Your divorce is done and finally so is all that mind-numbing paperwork, right? Not so fast – unless you’re ok with your ex still being the beneficiary on your investments or being covered on your health insurance plan. We didn’t think so. Here’s what you need to change for a clean break; at least from a financial and legal perspective. 

  1. Name Change – We’ve listed this number one for a reason. It’s symbolic – the first step in moving onward and upward. But it’s also important to do this before going on a signing binge to update everything else. Start by changing your name with the Social Security Administration and then change your driver’s license as well as your passport.  To do these things, you’re going to need a certified copy of your judgment of divorce (and a copy of your birth certificate if you are returning to your birth surname).  

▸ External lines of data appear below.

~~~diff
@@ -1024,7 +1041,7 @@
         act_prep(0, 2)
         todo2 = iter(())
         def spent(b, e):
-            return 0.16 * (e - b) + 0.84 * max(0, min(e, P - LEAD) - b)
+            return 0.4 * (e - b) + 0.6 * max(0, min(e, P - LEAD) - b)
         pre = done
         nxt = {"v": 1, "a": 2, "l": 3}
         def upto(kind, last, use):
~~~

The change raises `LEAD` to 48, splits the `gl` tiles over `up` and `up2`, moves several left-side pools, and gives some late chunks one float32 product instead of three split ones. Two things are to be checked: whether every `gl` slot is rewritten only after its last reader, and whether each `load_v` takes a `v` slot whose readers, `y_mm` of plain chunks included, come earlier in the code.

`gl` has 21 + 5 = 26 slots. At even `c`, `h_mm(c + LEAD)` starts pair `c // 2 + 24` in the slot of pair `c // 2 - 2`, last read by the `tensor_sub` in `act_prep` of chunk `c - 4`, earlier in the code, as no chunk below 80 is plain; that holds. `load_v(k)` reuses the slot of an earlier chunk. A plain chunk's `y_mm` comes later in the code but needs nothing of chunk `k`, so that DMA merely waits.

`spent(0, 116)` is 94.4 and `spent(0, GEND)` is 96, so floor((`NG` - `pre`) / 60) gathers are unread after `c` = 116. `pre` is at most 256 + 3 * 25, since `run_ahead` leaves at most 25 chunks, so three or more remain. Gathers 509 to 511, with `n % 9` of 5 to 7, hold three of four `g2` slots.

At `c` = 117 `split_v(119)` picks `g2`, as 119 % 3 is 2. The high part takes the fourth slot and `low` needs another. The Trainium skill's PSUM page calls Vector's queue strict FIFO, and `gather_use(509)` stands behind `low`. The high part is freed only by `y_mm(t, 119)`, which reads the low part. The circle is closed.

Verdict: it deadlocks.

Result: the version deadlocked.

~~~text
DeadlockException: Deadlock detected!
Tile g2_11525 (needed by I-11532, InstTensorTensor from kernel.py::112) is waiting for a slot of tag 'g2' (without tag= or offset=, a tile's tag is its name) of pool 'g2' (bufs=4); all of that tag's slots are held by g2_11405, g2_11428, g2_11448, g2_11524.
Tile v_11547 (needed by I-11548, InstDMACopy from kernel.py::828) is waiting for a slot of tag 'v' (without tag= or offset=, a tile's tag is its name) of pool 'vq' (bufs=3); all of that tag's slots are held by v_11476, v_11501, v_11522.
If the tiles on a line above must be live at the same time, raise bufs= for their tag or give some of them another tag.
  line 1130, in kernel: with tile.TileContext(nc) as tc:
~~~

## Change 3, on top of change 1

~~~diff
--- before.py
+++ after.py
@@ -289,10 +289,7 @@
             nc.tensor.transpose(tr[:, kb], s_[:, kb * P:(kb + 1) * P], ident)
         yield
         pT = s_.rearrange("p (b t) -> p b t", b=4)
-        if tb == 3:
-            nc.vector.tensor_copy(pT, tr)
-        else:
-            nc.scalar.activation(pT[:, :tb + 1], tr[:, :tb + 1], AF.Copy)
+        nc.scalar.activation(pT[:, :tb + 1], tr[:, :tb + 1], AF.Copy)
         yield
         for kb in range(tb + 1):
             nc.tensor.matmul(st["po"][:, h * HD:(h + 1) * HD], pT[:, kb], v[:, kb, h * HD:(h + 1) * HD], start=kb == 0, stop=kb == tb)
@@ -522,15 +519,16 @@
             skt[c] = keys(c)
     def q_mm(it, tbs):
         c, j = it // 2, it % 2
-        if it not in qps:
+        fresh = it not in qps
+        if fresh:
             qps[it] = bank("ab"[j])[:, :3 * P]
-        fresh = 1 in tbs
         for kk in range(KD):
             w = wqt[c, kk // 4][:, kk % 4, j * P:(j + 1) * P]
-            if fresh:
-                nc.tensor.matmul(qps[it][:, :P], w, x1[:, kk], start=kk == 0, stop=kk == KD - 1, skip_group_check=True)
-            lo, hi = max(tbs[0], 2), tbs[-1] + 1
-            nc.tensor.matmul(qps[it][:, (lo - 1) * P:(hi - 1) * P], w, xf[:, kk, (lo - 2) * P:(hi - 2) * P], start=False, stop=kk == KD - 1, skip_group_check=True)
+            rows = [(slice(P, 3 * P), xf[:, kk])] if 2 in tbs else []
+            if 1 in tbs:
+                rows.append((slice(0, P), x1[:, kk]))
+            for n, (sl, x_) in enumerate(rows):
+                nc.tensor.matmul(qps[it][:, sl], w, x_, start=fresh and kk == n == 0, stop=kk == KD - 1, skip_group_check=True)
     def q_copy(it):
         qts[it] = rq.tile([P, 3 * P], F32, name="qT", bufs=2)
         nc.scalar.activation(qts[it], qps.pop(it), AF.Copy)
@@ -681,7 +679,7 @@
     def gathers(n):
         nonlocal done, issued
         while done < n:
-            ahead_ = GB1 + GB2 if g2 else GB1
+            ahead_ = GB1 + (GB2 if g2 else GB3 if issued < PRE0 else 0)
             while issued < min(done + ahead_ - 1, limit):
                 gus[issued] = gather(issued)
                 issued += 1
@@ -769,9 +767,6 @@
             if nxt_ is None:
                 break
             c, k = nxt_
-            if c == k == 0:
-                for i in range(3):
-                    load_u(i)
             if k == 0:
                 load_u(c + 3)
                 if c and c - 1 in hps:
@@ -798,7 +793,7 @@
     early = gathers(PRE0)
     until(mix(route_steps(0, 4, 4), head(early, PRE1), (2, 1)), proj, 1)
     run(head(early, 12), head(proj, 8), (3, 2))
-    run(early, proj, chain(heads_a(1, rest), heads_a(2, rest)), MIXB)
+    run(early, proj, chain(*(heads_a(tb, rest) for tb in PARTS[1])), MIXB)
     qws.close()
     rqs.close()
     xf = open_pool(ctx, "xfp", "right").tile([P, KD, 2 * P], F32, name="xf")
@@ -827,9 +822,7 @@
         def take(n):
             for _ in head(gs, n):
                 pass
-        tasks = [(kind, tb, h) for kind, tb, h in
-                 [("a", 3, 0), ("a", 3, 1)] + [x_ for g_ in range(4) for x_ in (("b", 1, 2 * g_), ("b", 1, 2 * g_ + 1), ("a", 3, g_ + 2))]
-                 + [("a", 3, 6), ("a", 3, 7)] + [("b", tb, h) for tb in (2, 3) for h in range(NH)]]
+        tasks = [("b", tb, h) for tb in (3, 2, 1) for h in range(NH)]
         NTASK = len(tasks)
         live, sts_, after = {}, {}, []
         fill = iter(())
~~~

  2. Property – If your vehicle(s) are titled in both yours and your ex’s names and it is now yours alone per the divorce decree, then make sure to change the title to reflect that. Update your auto insurance as well with changes to drivers, ownership and/or address. 
  3. Finances – There are several bases to cover here.  Make sure your name has been removed from any debts that are no longer your responsibility.  Update your creditors with any name change or address change information. Change the beneficiary on life insurance policies, investment accounts and retirement savings accounts (such as IRA or 401(k) accounts) to align with the terms of your divorce judgment.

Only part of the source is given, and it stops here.